The HMGB1-IL-17A axis contributes to hypoxia/reoxygenation injury via regulation of cardiomyocyte apoptosis and autophagy

Abstract

Both the high-mobility group box 1 protein (HMGB1) and interleukin (IL)-17A serve important roles in myocardial ischemia and reperfusion injury. The purpose of the present study was to evaluate whether HMGB1 could induce IL-17A secretion and lead to cardiomyocyte hypoxia/reoxygenation (H/R) injury. Neonatal rat cardiomyocytes were treated with HMGB1-neutralizing antibody, IL-17A-neutralizing antibody, recombinant HMGB1 (rHMGB1) and recombinant IL-17A (rIL-17A), respectively. Cell viabilities, lactate dehydrogenase and creatine kinase levels were measured. Apoptotic cells were assessed by flow cytometry. The expression of HMGB1, IL-17A, microtubule-associated proteins 1A/1B light chain 3B (LC3), Beclin-1, B-cell lymphoma (Bcl)-2 and Bcl-2-associated X protein were assessed by western blot analysis.

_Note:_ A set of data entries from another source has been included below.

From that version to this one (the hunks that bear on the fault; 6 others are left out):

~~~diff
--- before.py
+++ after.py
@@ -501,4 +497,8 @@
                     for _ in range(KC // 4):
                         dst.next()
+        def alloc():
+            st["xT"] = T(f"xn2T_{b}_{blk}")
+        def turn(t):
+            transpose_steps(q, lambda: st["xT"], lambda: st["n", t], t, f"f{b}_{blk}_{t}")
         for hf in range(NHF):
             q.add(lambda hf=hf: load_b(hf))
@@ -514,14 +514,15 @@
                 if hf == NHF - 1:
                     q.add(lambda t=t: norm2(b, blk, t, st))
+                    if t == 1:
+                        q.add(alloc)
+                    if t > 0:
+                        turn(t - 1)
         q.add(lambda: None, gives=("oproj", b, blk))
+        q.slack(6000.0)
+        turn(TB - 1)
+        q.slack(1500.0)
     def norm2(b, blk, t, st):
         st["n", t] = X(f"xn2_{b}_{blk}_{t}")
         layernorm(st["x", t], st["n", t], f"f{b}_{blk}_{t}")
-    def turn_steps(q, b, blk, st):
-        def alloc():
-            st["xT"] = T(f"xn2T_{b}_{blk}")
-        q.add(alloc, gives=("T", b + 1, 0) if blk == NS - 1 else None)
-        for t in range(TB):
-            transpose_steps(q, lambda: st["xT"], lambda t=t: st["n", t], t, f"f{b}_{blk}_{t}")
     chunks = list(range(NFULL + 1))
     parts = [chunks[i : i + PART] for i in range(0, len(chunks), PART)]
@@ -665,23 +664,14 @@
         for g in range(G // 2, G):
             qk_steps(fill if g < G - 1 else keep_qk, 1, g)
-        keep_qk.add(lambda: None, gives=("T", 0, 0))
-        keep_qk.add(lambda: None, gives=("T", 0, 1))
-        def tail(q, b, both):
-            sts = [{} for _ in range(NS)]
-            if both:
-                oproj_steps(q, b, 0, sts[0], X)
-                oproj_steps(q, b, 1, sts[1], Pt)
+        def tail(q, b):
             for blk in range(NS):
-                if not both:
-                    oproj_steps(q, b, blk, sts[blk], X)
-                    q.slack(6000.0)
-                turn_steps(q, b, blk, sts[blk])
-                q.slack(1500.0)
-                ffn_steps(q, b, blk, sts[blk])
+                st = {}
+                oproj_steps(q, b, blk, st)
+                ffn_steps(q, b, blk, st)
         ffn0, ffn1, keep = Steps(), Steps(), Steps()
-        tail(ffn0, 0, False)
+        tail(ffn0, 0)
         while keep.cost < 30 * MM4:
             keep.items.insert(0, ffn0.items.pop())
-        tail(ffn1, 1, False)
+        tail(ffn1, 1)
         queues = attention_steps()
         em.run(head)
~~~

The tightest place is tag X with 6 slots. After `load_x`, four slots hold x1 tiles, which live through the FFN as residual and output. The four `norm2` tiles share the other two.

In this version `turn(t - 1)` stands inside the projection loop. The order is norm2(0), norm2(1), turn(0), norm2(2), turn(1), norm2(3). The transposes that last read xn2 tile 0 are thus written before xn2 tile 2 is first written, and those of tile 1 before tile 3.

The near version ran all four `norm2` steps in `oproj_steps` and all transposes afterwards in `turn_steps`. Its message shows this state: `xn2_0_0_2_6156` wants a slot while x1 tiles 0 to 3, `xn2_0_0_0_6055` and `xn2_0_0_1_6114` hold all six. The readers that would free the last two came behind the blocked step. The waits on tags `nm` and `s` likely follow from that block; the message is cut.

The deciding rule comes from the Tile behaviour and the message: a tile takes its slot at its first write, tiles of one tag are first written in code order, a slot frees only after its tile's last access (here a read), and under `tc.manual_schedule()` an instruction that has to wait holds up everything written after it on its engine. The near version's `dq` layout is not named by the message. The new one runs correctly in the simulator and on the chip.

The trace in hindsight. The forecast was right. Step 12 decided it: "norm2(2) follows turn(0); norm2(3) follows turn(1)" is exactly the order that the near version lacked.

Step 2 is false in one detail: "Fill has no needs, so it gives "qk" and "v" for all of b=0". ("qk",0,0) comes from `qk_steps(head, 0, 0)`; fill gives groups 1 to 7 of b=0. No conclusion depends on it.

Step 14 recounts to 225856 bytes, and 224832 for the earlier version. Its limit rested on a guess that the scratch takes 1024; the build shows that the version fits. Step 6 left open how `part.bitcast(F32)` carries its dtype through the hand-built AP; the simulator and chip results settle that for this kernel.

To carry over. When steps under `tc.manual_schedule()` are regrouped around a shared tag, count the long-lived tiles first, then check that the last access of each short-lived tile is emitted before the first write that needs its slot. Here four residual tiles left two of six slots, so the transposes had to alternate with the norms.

The results demonstrated that HMGB1 significantly increased the expression of IL-17A. HMGB1 or IL-17A antibody significantly ameliorated H/R-induced cell injury and improved the cell viability. In contrast, rHMGB1 or rIL-17A aggravated cell injury and inhibited the cell viability. Furthermore, cardiomyocytes were treated with HMGB1 or IL-17A antibody significantly increased Bcl-2 protein expression and had fewer apoptotic cells, whereas rHMGB1 or rIL-17A-treated cardiomyocytes markedly decreased Bcl-2 protein expression and had more apoptotic cells. Moreover, HMGB1 or IL-17A antibodies significantly inhibited H/R induced autophagy dysfunction (as determined by the inhibition of Beclin-1 expression, a lower ratio of LC3-II to LC3-I), whereas rHMGB1 or rIL-17A may promote cardiomyocyte autophagy. Together, these results suggested that the HMGB1-IL-17A axis contributes to H/R injury via regulation of cardiomyocyte apoptosis and autophagy.